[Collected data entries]
* * *
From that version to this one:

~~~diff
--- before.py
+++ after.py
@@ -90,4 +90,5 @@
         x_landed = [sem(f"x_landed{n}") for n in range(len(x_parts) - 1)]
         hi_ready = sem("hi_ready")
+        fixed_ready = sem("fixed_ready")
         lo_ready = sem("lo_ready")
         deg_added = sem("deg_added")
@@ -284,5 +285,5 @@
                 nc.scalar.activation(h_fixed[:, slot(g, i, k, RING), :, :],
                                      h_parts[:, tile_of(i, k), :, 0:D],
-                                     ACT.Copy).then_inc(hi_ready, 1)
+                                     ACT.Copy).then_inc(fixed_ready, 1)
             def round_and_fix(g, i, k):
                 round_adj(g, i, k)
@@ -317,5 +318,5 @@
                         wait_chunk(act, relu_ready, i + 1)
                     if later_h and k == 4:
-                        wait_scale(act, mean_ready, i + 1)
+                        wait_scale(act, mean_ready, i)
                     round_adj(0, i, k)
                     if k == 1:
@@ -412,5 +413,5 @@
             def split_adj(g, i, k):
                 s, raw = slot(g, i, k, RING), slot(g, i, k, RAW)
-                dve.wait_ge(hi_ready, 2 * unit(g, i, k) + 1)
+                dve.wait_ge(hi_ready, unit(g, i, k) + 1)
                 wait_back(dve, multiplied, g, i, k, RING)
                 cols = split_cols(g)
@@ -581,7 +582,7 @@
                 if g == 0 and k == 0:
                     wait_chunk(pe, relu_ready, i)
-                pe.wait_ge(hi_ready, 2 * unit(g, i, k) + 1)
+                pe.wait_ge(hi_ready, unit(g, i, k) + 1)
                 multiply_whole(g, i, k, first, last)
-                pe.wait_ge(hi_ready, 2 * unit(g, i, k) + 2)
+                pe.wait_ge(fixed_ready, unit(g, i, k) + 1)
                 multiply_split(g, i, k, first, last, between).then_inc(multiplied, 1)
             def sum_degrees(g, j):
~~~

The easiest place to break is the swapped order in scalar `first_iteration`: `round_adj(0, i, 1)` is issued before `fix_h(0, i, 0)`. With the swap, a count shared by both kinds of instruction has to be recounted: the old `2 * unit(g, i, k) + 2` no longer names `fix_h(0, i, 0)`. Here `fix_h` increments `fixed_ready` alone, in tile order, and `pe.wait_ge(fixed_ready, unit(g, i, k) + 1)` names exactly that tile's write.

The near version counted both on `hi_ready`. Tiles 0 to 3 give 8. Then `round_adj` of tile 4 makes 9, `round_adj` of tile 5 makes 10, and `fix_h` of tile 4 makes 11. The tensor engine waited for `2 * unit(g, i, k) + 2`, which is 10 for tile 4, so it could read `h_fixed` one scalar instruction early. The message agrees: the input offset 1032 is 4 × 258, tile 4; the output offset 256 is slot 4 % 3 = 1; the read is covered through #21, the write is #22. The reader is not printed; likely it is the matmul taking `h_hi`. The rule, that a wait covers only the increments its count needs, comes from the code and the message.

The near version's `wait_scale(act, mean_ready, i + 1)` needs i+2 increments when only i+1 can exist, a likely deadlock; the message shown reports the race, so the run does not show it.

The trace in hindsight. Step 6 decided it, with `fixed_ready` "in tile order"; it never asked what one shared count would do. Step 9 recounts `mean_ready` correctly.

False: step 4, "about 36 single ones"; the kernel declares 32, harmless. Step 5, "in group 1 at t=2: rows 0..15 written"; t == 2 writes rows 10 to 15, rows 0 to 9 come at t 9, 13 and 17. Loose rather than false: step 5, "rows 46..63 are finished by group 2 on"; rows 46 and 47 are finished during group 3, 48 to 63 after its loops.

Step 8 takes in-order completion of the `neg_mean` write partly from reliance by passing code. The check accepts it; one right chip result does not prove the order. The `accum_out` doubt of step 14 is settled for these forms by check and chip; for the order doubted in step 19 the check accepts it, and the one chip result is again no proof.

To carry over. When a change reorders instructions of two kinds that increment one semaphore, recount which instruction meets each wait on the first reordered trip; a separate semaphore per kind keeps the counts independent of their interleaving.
* * *
Transcribe the data above in full, exactly.

__RESULT OF THE EXERCISE__
From that version to this one:

~~~diff
--- before.py
+++ after.py
@@ -90,4 +90,5 @@
         x_landed = [sem(f"x_landed{n}") for n in range(len(x_parts) - 1)]
         hi_ready = sem("hi_ready")
+        fixed_ready = sem("fixed_ready")
         lo_ready = sem("lo_ready")
         deg_added = sem("deg_added")
@@ -284,5 +285,5 @@
                 nc.scalar.activation(h_fixed[:, slot(g, i, k, RING), :, :],
                                      h_parts[:, tile_of(i, k), :, 0:D],
-                                     ACT.Copy).then_inc(hi_ready, 1)
+                                     ACT.Copy).then_inc(fixed_ready, 1)
             def round_and_fix(g, i, k):
                 round_adj(g, i, k)
@@ -317,5 +318,5 @@
                         wait_chunk(act, relu_ready, i + 1)
                     if later_h and k == 4:
-                        wait_scale(act, mean_ready, i + 1)
+                        wait_scale(act, mean_ready, i)
                     round_adj(0, i, k)
                     if k == 1:
@@ -412,5 +413,5 @@
             def split_adj(g, i, k):
                 s, raw = slot(g, i, k, RING), slot(g, i, k, RAW)
-                dve.wait_ge(hi_ready, 2 * unit(g, i, k) + 1)
+                dve.wait_ge(hi_ready, unit(g, i, k) + 1)
                 wait_back(dve, multiplied, g, i, k, RING)
                 cols = split_cols(g)
@@ -581,7 +582,7 @@
                 if g == 0 and k == 0:
                     wait_chunk(pe, relu_ready, i)
-                pe.wait_ge(hi_ready, 2 * unit(g, i, k) + 1)
+                pe.wait_ge(hi_ready, unit(g, i, k) + 1)
                 multiply_whole(g, i, k, first, last)
-                pe.wait_ge(hi_ready, 2 * unit(g, i, k) + 2)
+                pe.wait_ge(fixed_ready, unit(g, i, k) + 1)
                 multiply_split(g, i, k, first, last, between).then_inc(multiplied, 1)
             def sum_degrees(g, j):
~~~

The easiest place to break is the swapped order in scalar `first_iteration`: `round_adj(0, i, 1)` is issued before `fix_h(0, i, 0)`. With the swap, a count shared by both kinds of instruction has to be recounted: the old `2 * unit(g, i, k) + 2` no longer names `fix_h(0, i, 0)`. Here `fix_h` increments `fixed_ready` alone, in tile order, and `pe.wait_ge(fixed_ready, unit(g, i, k) + 1)` names exactly that tile's write.

The near version counted both on `hi_ready`. Tiles 0 to 3 give 8. Then `round_adj` of tile 4 makes 9, `round_adj` of tile 5 makes 10, and `fix_h` of tile 4 makes 11. The tensor engine waited for `2 * unit(g, i, k) + 2`, which is 10 for tile 4, so it could read `h_fixed` one scalar instruction early. The message agrees: the input offset 1032 is 4 × 258, tile 4; the output offset 256 is slot 4 % 3 = 1; the read is covered through #21, the write is #22. The reader is not printed; likely it is the matmul taking `h_hi`. The rule, that a wait covers only the increments its count needs, comes from the code and the message.

The near version's `wait_scale(act, mean_ready, i + 1)` needs i+2 increments when only i+1 can exist, a likely deadlock; the message shown reports the race, so the run does not show it.

The trace in hindsight. Step 6 decided it, with `fixed_ready` "in tile order"; it never asked what one shared count would do. Step 9 recounts `mean_ready` correctly.

False: step 4, "about 36 single ones"; the kernel declares 32, harmless. Step 5, "in group 1 at t=2: rows 0..15 written"; t == 2 writes rows 10 to 15, rows 0 to 9 come at t 9, 13 and 17. Loose rather than false: step 5, "rows 46..63 are finished by group 2 on"; rows 46 and 47 are finished during group 3, 48 to 63 after its loops.

Step 8 takes in-order completion of the `neg_mean` write partly from reliance by passing code. The check accepts it; one right chip result does not prove the order. The `accum_out` doubt of step 14 is settled for these forms by check and chip; for the order doubted in step 19 the check accepts it, and the one chip result is again no proof.

To carry over. When a change reorders instructions of two kinds that increment one semaphore, recount which instruction meets each wait on the first reordered trip; a separate semaphore per kind keeps the counts independent of their interleaving.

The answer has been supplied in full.